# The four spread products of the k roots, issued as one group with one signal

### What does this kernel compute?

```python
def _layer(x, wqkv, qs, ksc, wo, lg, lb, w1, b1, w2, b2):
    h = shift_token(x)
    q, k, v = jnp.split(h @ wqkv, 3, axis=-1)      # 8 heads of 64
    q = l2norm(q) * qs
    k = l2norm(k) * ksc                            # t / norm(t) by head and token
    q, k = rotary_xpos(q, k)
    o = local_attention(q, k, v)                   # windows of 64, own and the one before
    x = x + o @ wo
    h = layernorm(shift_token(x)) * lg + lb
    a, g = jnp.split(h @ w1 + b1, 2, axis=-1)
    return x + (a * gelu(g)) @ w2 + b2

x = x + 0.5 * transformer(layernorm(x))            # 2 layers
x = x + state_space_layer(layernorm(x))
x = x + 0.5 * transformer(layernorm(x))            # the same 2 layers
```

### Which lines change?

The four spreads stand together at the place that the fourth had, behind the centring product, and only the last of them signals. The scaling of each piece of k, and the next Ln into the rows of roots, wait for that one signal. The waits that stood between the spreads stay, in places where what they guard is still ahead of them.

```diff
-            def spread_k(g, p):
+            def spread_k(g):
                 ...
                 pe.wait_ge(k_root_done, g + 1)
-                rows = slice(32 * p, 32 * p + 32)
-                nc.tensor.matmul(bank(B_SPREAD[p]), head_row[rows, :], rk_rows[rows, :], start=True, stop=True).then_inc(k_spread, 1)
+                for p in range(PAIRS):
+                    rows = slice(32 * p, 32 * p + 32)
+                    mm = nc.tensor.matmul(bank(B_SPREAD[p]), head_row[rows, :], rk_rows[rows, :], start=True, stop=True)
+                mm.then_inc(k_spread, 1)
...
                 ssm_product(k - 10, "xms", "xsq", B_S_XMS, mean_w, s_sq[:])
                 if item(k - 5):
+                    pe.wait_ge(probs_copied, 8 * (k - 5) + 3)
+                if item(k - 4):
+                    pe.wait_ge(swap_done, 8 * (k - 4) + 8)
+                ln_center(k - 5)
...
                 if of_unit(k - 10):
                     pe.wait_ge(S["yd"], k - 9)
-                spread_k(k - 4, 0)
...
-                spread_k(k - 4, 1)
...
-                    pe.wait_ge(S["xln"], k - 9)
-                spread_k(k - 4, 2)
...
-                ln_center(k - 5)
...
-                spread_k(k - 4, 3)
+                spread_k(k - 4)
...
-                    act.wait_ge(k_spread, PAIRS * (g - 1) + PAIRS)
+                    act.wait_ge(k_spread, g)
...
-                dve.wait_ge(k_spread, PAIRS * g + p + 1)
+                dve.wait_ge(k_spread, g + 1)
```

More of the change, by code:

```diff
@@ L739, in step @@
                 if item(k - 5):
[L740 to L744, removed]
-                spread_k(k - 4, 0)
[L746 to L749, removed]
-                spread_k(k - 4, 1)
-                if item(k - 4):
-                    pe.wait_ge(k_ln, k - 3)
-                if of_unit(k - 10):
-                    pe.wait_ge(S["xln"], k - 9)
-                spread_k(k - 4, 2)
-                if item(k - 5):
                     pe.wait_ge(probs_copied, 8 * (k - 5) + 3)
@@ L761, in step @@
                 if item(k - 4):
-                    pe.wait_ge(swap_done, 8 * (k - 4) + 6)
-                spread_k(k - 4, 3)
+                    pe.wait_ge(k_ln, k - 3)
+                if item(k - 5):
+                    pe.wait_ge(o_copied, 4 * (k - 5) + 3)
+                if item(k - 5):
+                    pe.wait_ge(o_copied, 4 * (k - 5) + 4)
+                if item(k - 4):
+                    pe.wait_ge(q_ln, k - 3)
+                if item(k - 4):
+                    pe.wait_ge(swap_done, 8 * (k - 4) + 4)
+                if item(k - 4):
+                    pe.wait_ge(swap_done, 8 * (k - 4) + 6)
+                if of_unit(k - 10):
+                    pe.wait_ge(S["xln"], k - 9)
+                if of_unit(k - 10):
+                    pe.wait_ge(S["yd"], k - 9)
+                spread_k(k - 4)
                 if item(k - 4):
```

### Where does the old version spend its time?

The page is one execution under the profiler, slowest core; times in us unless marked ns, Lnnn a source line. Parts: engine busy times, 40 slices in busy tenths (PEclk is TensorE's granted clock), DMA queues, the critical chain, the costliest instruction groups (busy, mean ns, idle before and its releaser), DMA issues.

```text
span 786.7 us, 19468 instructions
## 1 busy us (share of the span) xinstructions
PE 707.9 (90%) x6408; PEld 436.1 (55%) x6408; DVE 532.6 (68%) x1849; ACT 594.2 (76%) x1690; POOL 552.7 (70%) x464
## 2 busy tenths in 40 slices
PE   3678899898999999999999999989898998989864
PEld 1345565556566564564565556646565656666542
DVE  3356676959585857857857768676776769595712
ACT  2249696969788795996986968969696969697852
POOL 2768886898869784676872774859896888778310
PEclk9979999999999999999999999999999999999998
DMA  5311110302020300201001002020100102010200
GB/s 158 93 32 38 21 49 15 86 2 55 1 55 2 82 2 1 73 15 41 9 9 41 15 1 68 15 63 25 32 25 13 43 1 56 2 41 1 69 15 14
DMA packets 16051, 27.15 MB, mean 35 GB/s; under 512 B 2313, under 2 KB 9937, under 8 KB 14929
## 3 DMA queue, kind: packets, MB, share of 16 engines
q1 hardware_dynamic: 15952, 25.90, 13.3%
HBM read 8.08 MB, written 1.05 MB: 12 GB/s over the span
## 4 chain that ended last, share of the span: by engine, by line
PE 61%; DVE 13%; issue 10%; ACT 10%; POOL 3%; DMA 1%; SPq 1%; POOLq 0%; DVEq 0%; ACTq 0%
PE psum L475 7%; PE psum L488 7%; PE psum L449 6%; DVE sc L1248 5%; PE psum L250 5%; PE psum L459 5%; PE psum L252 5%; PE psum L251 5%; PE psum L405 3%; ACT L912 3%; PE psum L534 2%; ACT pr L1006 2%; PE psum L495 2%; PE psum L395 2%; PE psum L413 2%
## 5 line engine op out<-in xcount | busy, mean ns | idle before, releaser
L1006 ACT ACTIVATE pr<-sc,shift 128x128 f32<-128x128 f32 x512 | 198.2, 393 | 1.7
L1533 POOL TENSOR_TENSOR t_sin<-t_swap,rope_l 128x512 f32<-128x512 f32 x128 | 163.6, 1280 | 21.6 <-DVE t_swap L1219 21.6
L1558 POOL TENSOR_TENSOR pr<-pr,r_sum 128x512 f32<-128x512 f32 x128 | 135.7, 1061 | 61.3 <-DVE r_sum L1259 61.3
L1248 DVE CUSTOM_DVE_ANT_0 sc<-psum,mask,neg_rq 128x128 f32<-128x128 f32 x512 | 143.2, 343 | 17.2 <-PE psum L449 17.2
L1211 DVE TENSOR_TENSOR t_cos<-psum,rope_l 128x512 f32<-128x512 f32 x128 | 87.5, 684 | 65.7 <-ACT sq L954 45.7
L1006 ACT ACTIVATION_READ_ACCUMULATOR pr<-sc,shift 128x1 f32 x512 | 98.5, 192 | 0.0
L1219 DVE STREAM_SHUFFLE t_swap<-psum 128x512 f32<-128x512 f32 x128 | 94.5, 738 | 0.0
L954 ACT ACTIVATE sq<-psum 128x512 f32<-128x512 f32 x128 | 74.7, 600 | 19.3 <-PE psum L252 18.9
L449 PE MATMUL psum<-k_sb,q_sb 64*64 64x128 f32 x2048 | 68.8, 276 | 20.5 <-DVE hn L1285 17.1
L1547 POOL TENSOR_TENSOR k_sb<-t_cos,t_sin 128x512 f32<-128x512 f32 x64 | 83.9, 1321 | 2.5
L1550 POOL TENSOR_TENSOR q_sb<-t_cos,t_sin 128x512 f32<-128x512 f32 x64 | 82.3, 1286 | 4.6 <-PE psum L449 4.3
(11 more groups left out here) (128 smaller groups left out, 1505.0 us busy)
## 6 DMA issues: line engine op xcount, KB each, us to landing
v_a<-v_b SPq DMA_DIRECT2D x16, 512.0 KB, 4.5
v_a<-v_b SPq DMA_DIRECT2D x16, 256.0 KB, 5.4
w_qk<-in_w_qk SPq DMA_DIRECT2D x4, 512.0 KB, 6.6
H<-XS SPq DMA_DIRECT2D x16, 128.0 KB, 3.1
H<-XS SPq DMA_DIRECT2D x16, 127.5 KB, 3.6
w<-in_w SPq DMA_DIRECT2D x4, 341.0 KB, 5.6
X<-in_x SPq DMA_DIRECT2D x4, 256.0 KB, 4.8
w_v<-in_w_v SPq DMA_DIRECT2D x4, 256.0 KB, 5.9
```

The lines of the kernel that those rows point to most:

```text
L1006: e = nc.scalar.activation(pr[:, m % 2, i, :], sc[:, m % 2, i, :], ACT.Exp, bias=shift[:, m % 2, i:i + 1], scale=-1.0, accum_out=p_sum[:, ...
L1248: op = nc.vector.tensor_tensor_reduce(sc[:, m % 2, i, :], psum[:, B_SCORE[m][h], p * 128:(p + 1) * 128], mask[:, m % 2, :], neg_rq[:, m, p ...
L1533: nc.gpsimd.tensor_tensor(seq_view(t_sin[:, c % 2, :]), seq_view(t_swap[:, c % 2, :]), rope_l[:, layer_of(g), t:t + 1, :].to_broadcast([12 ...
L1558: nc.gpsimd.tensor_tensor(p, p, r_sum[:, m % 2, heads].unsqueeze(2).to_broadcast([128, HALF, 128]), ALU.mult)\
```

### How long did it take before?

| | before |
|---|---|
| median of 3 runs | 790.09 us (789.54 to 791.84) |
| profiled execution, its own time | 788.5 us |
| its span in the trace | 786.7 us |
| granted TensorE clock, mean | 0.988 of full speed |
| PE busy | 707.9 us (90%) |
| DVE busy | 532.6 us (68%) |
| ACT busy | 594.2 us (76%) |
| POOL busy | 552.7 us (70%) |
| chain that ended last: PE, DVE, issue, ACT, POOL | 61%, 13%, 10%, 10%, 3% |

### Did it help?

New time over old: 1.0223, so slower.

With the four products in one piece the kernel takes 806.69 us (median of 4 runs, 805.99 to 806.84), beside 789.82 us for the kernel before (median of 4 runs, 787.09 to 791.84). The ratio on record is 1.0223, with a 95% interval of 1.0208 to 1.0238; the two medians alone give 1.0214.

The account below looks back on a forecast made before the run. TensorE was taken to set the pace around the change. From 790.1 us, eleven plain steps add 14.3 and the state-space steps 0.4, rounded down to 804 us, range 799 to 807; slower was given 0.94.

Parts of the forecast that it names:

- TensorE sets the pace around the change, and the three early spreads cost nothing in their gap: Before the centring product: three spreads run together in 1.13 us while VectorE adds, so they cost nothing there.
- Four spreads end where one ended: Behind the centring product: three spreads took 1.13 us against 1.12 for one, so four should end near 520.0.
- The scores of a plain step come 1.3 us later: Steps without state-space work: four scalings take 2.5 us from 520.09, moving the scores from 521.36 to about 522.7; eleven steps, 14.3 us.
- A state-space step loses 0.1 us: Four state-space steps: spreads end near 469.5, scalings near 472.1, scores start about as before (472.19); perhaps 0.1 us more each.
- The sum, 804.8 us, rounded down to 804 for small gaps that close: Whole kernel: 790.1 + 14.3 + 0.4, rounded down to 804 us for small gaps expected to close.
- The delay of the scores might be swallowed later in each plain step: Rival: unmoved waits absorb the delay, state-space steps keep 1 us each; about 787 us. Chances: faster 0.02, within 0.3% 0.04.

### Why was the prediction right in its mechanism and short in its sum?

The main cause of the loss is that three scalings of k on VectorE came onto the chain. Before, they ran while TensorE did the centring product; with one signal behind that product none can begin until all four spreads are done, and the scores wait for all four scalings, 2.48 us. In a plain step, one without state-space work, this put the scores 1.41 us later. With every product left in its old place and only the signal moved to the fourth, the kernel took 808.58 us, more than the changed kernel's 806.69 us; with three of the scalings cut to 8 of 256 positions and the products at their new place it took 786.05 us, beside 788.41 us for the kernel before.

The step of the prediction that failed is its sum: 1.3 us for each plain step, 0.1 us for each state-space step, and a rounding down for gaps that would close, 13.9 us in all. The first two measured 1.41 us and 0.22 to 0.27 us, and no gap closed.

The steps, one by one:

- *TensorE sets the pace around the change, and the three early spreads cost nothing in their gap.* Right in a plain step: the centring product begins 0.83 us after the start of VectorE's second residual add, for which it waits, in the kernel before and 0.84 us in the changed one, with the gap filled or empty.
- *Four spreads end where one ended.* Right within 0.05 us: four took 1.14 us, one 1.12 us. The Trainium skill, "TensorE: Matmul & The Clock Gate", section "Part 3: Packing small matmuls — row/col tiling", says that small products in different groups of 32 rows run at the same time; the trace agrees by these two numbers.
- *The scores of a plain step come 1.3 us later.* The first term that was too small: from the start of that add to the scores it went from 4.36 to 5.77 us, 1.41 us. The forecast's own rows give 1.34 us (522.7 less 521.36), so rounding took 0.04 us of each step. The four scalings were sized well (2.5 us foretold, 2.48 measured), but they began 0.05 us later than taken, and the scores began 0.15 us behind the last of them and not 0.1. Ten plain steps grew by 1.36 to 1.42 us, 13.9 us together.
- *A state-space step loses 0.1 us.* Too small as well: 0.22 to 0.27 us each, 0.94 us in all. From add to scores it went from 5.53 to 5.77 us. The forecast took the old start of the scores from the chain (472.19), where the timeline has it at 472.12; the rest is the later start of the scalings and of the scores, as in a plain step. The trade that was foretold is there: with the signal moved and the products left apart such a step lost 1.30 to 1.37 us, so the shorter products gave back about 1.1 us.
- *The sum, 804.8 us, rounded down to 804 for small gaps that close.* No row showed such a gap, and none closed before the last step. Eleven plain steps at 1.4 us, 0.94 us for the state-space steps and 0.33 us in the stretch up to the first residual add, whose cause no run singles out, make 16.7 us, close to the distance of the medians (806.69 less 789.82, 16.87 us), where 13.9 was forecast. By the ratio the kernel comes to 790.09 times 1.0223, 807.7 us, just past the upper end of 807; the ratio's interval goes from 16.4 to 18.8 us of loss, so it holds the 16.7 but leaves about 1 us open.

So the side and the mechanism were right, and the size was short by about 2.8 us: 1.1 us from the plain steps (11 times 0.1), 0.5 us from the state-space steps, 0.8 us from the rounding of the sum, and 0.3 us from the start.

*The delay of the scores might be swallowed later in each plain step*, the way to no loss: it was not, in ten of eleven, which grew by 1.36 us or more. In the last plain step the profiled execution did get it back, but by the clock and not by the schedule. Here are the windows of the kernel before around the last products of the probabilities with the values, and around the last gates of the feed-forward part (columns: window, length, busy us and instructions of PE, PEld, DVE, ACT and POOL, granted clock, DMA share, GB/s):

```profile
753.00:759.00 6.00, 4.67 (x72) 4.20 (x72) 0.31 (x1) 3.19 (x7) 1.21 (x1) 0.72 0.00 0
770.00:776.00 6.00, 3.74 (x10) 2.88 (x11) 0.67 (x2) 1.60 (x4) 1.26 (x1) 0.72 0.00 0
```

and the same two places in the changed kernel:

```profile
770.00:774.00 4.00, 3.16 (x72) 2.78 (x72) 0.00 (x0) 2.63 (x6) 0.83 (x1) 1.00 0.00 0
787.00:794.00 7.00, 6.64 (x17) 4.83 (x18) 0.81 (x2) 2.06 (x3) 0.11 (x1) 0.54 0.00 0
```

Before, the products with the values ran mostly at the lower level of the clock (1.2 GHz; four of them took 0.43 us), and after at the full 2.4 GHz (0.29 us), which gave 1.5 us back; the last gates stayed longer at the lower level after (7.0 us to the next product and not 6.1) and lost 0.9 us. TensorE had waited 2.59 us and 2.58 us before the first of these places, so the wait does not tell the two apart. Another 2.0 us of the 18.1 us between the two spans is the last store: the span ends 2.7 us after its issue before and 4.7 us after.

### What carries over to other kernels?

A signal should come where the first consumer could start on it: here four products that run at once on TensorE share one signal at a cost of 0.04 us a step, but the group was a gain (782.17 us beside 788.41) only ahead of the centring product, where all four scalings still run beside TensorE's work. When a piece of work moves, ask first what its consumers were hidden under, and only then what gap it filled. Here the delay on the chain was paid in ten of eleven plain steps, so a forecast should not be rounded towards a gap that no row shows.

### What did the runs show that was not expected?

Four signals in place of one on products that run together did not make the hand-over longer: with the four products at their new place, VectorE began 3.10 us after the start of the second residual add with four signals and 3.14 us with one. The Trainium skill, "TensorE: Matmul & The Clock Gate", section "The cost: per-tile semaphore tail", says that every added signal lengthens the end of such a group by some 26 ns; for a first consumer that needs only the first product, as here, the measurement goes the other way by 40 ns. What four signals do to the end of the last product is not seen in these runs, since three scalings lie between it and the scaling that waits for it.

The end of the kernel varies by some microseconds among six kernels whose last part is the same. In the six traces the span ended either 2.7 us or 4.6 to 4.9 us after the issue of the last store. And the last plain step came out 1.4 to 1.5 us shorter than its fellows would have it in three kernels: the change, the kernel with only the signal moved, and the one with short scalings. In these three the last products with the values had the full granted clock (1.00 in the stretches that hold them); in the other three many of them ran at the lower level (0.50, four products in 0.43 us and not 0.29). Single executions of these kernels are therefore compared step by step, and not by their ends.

◆ Task objective
Out of the material above, gather each line where "ACTIVATE" appears.

◆ Answer to this exercise
L1006 ACT ACTIVATE pr<-sc,shift 128x128 f32<-128x128 f32 x512 | 198.2, 393 | 1.7
L954 ACT ACTIVATE sq<-psum 128x512 f32<-128x512 f32 x128 | 74.7, 600 | 19.3 <-PE psum L252 18.9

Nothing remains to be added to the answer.